### Description of the task
For the listing below, return the line containing "changes no instruction.", the line containing "- pr_4: pa, pb", and all lines in between, exactly as written and nothing else.

### Data shown
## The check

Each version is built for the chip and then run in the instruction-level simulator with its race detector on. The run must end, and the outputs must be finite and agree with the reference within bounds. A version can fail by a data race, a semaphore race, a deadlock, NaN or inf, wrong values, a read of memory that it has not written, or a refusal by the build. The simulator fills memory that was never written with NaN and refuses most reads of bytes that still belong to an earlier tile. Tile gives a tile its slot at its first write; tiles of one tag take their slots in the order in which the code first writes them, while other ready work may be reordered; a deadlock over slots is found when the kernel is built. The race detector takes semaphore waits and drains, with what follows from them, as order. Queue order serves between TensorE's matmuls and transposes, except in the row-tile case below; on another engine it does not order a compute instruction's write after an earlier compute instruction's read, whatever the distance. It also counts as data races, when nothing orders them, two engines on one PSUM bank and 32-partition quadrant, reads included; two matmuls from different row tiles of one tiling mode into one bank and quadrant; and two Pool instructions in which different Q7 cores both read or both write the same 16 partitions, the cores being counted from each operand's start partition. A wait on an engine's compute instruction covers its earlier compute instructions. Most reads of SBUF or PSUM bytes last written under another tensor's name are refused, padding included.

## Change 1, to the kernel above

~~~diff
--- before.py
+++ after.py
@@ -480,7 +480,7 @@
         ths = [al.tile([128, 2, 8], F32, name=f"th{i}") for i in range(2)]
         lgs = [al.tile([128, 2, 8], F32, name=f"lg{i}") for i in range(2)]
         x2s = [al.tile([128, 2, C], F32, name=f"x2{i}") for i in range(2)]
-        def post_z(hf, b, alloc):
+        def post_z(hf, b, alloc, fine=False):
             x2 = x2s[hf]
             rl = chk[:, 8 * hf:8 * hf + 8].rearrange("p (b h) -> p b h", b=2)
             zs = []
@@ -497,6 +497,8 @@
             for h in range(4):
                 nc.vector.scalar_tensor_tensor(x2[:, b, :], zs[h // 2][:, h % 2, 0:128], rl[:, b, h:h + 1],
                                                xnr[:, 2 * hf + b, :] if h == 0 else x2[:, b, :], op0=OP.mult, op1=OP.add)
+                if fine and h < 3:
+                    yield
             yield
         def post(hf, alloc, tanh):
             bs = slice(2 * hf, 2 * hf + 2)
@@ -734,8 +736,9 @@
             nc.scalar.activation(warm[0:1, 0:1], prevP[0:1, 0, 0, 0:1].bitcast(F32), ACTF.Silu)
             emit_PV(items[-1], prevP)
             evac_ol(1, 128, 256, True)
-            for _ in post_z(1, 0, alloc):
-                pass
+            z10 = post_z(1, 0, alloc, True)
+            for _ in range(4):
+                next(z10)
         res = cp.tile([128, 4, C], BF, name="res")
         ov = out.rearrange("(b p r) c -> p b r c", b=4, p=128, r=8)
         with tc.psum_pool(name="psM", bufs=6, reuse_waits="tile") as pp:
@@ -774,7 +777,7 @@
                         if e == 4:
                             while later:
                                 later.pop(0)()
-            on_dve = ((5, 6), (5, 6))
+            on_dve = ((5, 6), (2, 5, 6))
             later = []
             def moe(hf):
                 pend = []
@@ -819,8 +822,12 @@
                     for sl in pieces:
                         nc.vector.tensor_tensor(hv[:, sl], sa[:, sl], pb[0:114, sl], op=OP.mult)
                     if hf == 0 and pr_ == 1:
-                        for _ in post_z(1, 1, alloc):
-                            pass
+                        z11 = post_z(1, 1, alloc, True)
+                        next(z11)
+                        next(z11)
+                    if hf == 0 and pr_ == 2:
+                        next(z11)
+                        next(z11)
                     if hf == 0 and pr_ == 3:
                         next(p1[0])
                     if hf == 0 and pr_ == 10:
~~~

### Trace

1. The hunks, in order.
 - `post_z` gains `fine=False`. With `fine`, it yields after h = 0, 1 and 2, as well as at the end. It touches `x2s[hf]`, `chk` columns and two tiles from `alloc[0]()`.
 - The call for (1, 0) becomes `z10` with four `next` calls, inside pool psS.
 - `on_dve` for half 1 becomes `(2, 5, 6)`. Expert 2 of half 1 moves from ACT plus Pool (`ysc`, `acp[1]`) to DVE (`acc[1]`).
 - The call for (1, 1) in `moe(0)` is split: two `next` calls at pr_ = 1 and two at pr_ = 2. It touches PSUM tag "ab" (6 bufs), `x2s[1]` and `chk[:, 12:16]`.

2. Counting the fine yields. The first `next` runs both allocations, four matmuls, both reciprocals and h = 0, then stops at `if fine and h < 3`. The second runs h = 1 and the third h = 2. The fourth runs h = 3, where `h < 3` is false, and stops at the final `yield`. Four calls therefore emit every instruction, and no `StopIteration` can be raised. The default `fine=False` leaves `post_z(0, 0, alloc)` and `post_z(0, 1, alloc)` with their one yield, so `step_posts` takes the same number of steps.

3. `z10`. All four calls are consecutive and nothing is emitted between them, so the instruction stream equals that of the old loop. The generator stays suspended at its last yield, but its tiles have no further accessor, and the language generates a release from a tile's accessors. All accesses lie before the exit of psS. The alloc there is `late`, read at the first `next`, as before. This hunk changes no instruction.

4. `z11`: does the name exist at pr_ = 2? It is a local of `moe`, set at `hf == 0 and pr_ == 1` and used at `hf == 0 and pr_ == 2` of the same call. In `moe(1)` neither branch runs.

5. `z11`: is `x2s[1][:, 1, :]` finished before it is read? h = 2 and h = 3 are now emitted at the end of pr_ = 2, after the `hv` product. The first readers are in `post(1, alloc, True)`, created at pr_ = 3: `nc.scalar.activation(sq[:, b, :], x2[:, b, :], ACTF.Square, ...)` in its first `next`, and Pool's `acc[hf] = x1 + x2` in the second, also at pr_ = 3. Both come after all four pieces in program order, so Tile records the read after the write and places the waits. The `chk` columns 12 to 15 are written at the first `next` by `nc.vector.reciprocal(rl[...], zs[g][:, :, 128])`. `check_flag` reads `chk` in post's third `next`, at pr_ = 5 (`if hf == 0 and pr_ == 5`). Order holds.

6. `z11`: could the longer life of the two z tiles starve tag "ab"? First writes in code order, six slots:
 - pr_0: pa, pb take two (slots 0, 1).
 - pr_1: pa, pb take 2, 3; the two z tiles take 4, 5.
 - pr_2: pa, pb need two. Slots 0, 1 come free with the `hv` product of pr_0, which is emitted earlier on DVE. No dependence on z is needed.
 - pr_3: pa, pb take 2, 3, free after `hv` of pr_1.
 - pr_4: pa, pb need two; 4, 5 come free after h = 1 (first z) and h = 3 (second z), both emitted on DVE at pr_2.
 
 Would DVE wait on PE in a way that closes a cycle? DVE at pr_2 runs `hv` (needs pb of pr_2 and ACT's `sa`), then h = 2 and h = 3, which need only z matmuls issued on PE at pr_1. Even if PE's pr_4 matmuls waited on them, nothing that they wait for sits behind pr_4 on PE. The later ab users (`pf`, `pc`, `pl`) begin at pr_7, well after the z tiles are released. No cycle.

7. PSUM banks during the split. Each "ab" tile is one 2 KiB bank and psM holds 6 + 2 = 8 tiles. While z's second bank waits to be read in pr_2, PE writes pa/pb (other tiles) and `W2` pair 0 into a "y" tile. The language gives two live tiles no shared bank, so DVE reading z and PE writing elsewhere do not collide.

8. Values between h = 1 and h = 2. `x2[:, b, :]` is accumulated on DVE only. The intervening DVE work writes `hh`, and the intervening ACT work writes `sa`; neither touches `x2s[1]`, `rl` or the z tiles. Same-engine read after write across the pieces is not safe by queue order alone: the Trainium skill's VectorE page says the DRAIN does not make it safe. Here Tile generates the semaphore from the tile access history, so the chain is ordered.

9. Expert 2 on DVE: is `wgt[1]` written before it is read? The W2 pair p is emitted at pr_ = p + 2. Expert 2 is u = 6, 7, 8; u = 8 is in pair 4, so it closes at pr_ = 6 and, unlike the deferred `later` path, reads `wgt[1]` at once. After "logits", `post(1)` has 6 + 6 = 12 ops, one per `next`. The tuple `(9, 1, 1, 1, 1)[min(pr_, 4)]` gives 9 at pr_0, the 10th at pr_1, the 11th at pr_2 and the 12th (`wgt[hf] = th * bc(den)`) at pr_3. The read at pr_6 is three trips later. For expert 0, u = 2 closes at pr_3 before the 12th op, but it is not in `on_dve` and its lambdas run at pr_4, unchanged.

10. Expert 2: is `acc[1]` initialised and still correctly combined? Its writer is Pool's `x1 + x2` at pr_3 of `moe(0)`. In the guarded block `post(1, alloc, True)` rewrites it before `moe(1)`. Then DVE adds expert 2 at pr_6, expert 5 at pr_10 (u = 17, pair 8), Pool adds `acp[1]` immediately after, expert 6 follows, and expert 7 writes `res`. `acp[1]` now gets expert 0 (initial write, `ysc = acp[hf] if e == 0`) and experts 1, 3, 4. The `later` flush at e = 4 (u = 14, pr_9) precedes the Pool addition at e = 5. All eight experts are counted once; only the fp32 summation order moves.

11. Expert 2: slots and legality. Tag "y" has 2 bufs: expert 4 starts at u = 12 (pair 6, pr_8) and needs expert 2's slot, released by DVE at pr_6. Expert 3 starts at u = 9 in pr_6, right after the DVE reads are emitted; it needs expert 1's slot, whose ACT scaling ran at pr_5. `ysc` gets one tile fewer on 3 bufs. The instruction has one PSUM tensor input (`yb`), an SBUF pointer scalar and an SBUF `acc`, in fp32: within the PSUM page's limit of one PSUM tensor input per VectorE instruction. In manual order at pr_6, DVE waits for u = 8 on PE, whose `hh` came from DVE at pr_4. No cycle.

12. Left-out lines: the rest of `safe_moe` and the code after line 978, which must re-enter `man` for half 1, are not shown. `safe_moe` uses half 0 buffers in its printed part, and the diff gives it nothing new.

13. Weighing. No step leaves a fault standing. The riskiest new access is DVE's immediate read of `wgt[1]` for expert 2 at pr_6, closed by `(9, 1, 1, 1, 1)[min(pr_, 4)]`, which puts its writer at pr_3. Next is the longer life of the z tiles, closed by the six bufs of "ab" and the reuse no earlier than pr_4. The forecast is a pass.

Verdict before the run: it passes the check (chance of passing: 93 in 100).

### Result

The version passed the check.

### The completed task
3. `z10`. All four calls are consecutive and nothing is emitted between them, so the instruction stream equals that of the old loop. The generator stays suspended at its last yield, but its tiles have no further accessor, and the language generates a release from a tile's accessors. All accesses lie before the exit of psS. The alloc there is `late`, read at the first `next`, as before. This hunk changes no instruction.

4. `z11`: does the name exist at pr_ = 2? It is a local of `moe`, set at `hf == 0 and pr_ == 1` and used at `hf == 0 and pr_ == 2` of the same call. In `moe(1)` neither branch runs.

5. `z11`: is `x2s[1][:, 1, :]` finished before it is read? h = 2 and h = 3 are now emitted at the end of pr_ = 2, after the `hv` product. The first readers are in `post(1, alloc, True)`, created at pr_ = 3: `nc.scalar.activation(sq[:, b, :], x2[:, b, :], ACTF.Square, ...)` in its first `next`, and Pool's `acc[hf] = x1 + x2` in the second, also at pr_ = 3. Both come after all four pieces in program order, so Tile records the read after the write and places the waits. The `chk` columns 12 to 15 are written at the first `next` by `nc.vector.reciprocal(rl[...], zs[g][:, :, 128])`. `check_flag` reads `chk` in post's third `next`, at pr_ = 5 (`if hf == 0 and pr_ == 5`). Order holds.

6. `z11`: could the longer life of the two z tiles starve tag "ab"? First writes in code order, six slots:
 - pr_0: pa, pb take two (slots 0, 1).
 - pr_1: pa, pb take 2, 3; the two z tiles take 4, 5.
 - pr_2: pa, pb need two. Slots 0, 1 come free with the `hv` product of pr_0, which is emitted earlier on DVE. No dependence on z is needed.
 - pr_3: pa, pb take 2, 3, free after `hv` of pr_1.
 - pr_4: pa, pb need two; 4, 5 come free after h = 1 (first z) and h = 3 (second z), both emitted on DVE at pr_2.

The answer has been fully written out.